Abstract:
We report the discovery of a new ultraluminous X-ray source (ULX) 2XMM J125048.6+410743 within the spiral
galaxy M94. The source has been observed by ROSAT, Chandra, and XMM-Newton on several occasions, exhibiting
as a highly variable persistent source or a recurrent transient with a flux variation factor of 100, a high duty cycle (at
least ∼70%), and a peak luminosity of LX ∼ 2 × 1039 erg s−1 (0.2–10 keV, absorbed). In the brightest observation,
the source is similar to typical low-luminosity ULXs, with the spectrum showing a high-energy cutoff but harder
than that from a standard accretion disk. There are also sporadical short dips, accompanied by spectral softening.
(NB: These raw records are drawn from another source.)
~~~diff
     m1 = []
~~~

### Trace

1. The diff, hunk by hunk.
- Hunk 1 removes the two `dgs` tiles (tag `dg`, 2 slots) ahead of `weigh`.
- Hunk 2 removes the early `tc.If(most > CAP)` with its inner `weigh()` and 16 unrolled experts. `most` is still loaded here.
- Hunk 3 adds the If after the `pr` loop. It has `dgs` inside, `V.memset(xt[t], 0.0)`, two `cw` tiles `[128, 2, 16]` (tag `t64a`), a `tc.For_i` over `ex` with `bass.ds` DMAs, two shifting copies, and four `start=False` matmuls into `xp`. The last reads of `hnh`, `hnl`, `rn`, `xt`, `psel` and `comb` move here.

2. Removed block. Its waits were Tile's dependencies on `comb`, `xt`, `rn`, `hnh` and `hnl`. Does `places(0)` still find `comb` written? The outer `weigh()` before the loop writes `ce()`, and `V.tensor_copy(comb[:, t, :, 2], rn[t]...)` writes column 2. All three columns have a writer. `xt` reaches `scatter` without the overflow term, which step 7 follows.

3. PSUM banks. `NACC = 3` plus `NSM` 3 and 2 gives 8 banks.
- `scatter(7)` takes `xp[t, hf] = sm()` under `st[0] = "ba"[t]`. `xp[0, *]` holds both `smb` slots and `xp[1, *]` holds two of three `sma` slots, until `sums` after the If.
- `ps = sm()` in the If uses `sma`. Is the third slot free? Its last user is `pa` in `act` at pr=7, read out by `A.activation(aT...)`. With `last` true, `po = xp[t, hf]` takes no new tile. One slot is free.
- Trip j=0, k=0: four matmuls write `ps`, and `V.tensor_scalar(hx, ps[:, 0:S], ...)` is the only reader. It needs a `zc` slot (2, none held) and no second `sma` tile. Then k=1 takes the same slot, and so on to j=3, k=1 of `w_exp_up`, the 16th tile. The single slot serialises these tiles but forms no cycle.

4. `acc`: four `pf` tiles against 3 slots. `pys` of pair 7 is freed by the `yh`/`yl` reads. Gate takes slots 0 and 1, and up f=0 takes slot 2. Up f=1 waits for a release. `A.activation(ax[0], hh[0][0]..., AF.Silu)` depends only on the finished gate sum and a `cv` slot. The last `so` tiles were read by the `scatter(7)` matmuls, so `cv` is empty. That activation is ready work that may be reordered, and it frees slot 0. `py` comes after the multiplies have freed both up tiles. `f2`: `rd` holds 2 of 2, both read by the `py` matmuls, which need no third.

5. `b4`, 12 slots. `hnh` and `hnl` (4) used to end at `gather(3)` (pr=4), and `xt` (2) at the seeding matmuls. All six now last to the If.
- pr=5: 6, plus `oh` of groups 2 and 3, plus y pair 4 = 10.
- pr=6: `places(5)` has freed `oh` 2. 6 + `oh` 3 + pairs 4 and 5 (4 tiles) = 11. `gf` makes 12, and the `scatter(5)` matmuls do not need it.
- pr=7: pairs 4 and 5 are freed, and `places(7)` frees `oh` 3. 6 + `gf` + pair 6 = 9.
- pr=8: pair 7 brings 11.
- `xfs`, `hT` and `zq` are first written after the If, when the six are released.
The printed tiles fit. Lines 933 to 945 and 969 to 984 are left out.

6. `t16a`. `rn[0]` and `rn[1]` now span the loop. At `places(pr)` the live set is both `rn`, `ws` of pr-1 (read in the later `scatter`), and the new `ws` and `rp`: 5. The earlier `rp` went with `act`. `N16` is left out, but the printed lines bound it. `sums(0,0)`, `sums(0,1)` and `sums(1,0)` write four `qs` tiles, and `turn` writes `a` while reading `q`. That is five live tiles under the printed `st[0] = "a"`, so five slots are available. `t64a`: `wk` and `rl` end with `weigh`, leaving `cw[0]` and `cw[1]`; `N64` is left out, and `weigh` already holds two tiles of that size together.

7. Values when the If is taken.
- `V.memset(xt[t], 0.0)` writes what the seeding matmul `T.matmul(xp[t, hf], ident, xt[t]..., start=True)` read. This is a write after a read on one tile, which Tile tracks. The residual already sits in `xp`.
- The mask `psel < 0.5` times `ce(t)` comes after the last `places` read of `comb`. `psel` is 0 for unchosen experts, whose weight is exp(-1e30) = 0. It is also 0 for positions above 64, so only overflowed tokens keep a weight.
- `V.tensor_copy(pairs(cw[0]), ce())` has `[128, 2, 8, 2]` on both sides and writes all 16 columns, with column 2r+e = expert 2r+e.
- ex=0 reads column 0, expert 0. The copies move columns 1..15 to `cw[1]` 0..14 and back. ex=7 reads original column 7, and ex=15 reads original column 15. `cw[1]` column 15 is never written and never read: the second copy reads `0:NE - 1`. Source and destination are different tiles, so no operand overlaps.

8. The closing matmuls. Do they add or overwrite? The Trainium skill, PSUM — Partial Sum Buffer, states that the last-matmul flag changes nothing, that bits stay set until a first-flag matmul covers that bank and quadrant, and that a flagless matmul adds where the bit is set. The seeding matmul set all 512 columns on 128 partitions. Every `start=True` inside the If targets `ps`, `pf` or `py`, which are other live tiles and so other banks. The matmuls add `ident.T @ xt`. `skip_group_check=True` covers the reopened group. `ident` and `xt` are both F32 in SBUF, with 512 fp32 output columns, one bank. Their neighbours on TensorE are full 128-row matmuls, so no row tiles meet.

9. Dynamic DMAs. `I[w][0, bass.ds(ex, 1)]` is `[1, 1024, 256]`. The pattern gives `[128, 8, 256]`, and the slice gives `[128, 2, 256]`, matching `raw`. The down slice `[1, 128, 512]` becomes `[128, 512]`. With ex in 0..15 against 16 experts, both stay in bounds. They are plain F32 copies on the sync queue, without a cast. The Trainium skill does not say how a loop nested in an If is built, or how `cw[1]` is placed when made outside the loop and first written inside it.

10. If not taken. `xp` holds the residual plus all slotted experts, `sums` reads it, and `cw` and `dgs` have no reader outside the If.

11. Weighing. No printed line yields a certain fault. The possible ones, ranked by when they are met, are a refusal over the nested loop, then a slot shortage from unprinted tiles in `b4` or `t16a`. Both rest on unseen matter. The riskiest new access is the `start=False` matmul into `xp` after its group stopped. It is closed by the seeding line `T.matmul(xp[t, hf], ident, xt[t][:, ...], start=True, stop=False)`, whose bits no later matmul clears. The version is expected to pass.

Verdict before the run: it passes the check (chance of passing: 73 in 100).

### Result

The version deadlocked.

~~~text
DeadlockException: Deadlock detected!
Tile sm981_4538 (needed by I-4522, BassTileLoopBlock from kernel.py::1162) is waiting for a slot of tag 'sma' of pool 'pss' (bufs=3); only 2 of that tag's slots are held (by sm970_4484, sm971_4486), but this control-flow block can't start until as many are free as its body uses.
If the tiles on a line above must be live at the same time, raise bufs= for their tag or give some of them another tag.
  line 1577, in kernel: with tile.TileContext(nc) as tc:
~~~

In
a fainter observation with LX ∼ 3.6×1038 erg s−1, the source appears softer and is probably in the thermal state seen
in Galactic black hole X-ray binaries (BHBs). In an even fainter observation (LX ∼ 9×1037 erg s−1), the spectrum is
harder again, and the source might be in the steep-power-law state or the hard state of BHBs. In this observation, the
light curve might exhibit ∼7 hr (quasi-)periodic large modulations over two cycles. The source also has a possible
point-like optical counterpart from Hubble Space Telescope images. In terms of the colors and the luminosity,
the counterpart is probably a G8 supergiant or a compact red globular cluster containing ∼2 × 105 K dwarfs,
with some possible weak UV excess that might be ascribed to accretion activity. Thus, our source is a candidate
stellar-mass BHB with a supergiant companion or with a dwarf companion residing in a globular cluster. Our study
supports that some low-luminosity ULXs are supercritically accreting stellar-mass BHBs.